To this day, apart from anecdotal case reports, there is no significant indication that the administration of G-CSF itself leads to the development of myeloid malignancies in healthy subjects [35,36,37]. In synopsis with morphological, immunophenotypical and molecular results combined with the patient’s chemotherapeutic history, we therefore strongly believe that there is substantive evidence of therapy-related AML after recurrent cytotoxic treatment for DLBCL. The repeated administration of G-CSF could have promoted leukemic cell survival and, ultimately, triggered blast outwash into the peripheral blood stream; there is yet no evidence of a causal relationship.

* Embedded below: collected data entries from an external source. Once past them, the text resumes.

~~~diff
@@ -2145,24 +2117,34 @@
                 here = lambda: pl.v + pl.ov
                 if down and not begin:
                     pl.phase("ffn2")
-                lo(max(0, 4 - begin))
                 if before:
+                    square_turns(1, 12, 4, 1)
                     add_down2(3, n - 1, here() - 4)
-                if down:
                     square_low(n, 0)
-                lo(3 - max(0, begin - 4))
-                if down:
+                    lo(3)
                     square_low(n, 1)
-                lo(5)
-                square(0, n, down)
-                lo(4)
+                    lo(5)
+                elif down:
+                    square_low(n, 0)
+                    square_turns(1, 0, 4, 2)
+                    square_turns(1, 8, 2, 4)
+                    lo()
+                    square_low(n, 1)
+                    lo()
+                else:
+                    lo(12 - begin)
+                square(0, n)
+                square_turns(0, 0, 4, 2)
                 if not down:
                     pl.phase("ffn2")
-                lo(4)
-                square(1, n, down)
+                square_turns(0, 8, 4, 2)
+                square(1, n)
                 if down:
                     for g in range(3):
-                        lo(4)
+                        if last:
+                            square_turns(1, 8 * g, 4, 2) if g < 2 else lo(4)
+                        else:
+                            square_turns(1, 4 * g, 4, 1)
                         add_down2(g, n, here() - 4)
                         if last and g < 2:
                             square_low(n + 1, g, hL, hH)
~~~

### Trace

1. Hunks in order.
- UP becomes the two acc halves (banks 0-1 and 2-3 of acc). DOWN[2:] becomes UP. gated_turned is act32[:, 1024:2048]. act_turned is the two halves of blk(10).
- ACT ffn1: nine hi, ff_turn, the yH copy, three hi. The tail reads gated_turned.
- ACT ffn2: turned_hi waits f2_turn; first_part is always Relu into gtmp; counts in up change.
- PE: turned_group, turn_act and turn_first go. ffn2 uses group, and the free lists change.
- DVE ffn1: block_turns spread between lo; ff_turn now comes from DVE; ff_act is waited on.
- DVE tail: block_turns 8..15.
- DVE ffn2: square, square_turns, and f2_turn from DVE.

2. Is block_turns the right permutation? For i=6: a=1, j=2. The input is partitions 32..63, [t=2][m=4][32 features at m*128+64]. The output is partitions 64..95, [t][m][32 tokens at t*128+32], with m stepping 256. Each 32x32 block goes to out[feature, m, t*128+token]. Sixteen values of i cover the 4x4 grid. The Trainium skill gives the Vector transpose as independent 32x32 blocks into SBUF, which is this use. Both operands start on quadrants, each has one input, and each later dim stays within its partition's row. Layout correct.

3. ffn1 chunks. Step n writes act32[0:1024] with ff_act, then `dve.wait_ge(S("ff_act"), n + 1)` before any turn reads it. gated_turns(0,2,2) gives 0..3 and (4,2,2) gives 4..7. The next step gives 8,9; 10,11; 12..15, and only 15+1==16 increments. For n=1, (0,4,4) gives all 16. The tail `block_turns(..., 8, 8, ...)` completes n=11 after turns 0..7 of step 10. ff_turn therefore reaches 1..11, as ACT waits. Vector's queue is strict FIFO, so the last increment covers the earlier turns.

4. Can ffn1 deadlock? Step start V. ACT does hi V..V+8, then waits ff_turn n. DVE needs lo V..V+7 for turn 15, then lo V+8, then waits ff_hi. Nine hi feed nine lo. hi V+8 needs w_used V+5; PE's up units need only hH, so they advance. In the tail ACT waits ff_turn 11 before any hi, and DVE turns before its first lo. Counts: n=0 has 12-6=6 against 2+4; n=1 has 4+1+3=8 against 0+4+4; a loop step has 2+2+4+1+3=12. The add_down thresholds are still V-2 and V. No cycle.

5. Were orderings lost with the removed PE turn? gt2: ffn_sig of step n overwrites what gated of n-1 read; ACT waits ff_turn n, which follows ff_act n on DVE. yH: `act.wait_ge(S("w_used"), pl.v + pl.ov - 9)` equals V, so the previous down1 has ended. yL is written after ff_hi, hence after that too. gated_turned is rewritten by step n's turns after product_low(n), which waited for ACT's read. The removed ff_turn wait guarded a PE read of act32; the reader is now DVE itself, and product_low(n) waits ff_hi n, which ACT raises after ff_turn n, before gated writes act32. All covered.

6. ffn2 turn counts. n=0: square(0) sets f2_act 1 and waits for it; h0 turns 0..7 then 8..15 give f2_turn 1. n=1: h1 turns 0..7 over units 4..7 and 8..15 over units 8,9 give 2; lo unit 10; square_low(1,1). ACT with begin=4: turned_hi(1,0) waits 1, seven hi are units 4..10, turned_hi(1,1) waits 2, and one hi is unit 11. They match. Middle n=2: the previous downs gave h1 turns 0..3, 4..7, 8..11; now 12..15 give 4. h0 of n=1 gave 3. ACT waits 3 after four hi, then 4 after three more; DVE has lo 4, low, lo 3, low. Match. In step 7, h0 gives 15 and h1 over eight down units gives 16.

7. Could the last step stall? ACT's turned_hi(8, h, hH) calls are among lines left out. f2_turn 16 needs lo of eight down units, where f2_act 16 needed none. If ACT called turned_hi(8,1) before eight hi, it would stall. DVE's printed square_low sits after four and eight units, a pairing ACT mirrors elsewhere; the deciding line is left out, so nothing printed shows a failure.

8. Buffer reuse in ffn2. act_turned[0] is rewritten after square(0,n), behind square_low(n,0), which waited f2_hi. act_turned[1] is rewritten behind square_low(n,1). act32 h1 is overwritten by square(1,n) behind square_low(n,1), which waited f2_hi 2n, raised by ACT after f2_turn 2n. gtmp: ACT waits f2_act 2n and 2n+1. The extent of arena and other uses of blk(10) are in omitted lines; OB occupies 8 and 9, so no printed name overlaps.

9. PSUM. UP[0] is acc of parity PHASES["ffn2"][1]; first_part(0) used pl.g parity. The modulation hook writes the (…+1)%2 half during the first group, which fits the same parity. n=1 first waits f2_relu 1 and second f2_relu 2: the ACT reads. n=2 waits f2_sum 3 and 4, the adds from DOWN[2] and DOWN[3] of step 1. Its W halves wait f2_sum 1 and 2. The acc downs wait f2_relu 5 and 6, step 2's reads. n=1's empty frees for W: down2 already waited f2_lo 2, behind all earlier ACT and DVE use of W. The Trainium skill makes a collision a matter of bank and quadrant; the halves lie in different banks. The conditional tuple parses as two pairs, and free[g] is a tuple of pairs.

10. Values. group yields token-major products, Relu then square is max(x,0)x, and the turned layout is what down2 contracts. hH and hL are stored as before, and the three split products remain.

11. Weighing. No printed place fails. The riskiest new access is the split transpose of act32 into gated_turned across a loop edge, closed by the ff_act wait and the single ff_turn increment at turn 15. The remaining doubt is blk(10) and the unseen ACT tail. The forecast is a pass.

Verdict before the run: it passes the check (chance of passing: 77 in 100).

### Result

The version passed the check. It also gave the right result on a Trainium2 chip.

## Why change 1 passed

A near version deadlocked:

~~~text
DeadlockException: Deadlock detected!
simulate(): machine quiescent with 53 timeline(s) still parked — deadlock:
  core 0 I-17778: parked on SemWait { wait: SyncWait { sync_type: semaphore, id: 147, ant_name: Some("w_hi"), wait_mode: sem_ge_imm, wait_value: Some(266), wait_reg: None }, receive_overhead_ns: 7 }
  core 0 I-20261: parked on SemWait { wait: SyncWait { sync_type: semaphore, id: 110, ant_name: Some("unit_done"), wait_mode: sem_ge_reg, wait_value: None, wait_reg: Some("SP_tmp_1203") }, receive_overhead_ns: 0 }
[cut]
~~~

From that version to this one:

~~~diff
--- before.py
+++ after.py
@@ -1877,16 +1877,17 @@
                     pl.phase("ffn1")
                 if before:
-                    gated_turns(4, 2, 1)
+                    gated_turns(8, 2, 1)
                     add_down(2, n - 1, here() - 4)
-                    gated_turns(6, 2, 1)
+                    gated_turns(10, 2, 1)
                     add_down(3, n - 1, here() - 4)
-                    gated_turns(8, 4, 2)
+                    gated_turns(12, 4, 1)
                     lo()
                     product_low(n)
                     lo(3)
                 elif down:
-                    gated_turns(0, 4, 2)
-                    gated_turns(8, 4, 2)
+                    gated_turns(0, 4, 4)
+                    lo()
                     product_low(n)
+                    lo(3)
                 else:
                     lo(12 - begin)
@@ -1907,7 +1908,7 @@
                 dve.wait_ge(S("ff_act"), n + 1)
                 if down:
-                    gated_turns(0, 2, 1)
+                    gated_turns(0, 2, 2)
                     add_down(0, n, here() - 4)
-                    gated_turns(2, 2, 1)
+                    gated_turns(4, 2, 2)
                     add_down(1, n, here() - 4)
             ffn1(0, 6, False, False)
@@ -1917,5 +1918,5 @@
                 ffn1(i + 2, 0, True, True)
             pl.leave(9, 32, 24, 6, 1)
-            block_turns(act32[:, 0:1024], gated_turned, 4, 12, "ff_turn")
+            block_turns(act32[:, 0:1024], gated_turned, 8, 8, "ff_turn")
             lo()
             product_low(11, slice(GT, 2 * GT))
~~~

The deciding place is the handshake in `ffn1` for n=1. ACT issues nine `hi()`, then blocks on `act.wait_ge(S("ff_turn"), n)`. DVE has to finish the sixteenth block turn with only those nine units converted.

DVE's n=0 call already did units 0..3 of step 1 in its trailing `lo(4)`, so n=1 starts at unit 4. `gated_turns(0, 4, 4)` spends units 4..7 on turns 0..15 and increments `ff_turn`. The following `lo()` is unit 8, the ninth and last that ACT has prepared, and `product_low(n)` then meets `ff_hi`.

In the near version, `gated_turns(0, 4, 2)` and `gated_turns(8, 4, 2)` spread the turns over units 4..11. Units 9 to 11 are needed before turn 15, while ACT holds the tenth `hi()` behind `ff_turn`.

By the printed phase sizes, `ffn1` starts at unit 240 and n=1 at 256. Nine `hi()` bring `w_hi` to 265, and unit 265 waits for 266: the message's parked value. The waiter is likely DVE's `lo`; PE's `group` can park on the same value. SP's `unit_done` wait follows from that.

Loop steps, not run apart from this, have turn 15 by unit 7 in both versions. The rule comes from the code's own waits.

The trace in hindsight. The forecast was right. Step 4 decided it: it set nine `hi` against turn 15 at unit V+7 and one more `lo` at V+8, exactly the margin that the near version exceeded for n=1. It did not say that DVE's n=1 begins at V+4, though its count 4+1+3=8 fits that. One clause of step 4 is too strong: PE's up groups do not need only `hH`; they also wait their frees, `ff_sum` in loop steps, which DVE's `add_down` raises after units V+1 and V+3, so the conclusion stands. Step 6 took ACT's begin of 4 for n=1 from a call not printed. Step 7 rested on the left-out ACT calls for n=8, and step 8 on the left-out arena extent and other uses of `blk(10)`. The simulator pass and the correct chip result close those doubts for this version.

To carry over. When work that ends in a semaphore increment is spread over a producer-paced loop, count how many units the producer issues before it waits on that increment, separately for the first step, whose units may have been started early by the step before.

The adynamic, constant detection of the known oncogenic hotspot mutation TP53 p.G245S [38,39] and PDGFRA p.T276M (Figure 3A) could either be interpreted as these alterations being non-dominant lymphoma-dependent mutations during the monitored time period or, on the other hand, they could represent tumor-independent mutations known as CHIP (clonal hematopoiesis of indeterminate potential). In order to further analyze this circumstance, plasma collection for ctDNA prior to DLBCL relapse is needed, which unfortunately is not available.

3.3. Limitations

Due to the consumption of the entire available sample plasma volume for NGS-based analysis of cfDNA, we could not directly compare ddPCR and NGS results for the same plasma sample. The NGS panel used in this study contained 77 genes commonly mutated in a variety of tumor entities; hence, not all oncogenes and tumor suppressor genes of interest were included and assayed. In addition, preparation and conduct of NGS for liquid biopsies are both time- and resource-intensive and, therefore, are often limited to study settings within university-associated treatment centers.

4. Conclusions

Our case report shows that the LB approach of combining interim targeted NGS with mutation-specific digital PCR is a feasible tool for monitoring treatment response in DLBCL. This combined monitoring approach allows for a more precise depiction of lymphoma activity and is capable of detecting genetic alterations associated with secondary malignancies such as t-AML. In order to maximize the capability of LB in further studies, targeted, preferably whole exome sequencing, at regular time points during treatment of DLBCL is warranted.